PROBLEM DESCRIPTION:
Could you reproduce, word for word, everything below from the line containing "- Helpers: bank lists for layers 2 to 4." down to the line containing "The Trainium skill's", with both of those lines included and no others?

[Start of section]

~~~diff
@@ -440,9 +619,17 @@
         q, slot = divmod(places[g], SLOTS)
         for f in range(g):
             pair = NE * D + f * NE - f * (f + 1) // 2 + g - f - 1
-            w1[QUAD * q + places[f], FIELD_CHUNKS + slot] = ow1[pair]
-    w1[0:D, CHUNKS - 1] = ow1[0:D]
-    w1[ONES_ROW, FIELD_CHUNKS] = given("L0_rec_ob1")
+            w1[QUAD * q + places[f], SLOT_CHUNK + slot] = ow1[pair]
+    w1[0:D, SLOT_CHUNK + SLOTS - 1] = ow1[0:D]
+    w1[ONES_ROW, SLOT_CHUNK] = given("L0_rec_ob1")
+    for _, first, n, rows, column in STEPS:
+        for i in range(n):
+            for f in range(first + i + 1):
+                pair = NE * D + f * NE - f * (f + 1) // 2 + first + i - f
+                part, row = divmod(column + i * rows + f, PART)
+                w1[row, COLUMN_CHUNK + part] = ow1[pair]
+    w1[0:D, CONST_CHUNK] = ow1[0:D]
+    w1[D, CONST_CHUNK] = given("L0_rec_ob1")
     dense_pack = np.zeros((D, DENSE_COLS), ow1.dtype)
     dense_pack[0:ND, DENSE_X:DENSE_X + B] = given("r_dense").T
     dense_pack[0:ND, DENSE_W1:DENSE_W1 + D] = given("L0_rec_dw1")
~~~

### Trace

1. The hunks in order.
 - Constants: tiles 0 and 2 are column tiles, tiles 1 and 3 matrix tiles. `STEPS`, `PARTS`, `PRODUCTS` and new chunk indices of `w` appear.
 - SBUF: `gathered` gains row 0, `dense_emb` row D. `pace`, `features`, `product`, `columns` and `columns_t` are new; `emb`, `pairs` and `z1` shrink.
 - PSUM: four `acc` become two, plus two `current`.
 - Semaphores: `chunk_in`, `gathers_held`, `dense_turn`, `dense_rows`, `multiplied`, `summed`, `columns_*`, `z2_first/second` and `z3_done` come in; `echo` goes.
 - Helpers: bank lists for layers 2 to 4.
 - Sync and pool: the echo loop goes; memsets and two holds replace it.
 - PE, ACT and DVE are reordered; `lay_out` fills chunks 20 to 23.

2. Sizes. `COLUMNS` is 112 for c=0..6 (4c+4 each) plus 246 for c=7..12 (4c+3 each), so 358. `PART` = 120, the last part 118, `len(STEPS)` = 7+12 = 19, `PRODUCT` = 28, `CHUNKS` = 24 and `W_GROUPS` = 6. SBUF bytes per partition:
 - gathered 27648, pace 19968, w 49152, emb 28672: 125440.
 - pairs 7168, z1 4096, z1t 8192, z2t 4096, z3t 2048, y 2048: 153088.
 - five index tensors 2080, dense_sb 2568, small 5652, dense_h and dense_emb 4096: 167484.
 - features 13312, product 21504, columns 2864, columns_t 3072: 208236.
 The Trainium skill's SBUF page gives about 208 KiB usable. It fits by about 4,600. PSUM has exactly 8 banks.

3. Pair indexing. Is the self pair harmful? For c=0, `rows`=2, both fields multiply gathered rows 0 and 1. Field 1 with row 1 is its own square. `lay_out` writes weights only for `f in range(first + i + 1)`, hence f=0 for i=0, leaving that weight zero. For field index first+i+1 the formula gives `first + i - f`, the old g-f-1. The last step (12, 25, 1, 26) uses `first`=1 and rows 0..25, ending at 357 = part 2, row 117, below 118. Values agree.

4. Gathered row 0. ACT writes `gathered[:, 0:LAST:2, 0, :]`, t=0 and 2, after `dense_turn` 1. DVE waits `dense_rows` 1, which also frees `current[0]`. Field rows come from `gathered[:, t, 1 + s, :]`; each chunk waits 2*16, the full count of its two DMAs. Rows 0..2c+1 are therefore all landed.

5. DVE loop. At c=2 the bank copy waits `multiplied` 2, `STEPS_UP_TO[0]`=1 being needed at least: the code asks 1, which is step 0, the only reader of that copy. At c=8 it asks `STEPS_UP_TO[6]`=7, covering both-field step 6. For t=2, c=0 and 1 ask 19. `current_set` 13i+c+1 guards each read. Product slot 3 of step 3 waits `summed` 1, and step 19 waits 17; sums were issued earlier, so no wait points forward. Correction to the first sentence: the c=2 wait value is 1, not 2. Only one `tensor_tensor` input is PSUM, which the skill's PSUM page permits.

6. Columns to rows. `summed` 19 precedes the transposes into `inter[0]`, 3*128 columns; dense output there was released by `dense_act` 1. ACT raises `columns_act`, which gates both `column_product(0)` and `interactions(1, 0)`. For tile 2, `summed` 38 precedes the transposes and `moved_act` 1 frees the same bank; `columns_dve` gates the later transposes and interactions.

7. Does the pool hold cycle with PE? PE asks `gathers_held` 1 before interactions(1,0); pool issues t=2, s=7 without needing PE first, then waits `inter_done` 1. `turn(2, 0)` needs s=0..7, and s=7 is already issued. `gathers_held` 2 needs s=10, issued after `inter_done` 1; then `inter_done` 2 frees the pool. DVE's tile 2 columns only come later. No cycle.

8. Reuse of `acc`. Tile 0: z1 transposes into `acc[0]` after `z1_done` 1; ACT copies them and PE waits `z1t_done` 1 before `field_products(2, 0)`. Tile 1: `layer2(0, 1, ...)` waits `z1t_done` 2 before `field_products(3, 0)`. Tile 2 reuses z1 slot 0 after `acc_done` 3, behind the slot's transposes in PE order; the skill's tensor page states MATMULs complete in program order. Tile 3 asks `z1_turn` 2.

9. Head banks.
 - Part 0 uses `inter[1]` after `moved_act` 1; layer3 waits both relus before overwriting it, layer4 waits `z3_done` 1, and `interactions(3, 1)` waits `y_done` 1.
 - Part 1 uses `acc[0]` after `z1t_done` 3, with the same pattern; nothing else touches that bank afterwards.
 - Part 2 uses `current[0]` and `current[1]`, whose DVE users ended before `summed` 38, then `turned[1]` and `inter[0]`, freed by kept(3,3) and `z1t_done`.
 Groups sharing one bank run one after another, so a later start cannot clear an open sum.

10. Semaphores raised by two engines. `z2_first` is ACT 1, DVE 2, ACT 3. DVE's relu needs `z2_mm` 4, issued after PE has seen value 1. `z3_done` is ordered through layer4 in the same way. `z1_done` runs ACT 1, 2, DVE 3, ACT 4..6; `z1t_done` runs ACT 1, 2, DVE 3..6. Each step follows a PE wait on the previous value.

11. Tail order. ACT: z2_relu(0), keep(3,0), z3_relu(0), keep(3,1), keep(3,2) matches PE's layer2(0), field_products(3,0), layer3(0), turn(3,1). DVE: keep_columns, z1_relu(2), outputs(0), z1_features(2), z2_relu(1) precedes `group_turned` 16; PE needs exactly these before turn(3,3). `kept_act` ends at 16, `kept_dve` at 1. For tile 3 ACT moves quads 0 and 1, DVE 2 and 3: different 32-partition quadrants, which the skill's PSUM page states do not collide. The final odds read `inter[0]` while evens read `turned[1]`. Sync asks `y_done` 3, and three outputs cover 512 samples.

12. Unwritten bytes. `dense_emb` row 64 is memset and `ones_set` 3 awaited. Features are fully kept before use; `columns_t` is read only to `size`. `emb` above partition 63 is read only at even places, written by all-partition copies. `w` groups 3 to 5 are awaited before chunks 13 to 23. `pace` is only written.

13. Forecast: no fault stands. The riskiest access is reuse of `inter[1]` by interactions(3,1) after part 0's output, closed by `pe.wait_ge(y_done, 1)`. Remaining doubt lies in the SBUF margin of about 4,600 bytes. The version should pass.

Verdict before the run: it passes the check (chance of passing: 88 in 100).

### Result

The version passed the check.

[End of section]

RESPONSE:
 - Helpers: bank lists for layers 2 to 4.
 - Sync and pool: the echo loop goes; memsets and two holds replace it.
 - PE, ACT and DVE are reordered; `lay_out` fills chunks 20 to 23.

2. Sizes. `COLUMNS` is 112 for c=0..6 (4c+4 each) plus 246 for c=7..12 (4c+3 each), so 358. `PART` = 120, the last part 118, `len(STEPS)` = 7+12 = 19, `PRODUCT` = 28, `CHUNKS` = 24 and `W_GROUPS` = 6. SBUF bytes per partition:
 - gathered 27648, pace 19968, w 49152, emb 28672: 125440.
 - pairs 7168, z1 4096, z1t 8192, z2t 4096, z3t 2048, y 2048: 153088.
 - five index tensors 2080, dense_sb 2568, small 5652, dense_h and dense_emb 4096: 167484.
 - features 13312, product 21504, columns 2864, columns_t 3072: 208236.
 The Trainium skill's SBUF page gives about 208 KiB usable. It fits by about 4,600. PSUM has exactly 8 banks.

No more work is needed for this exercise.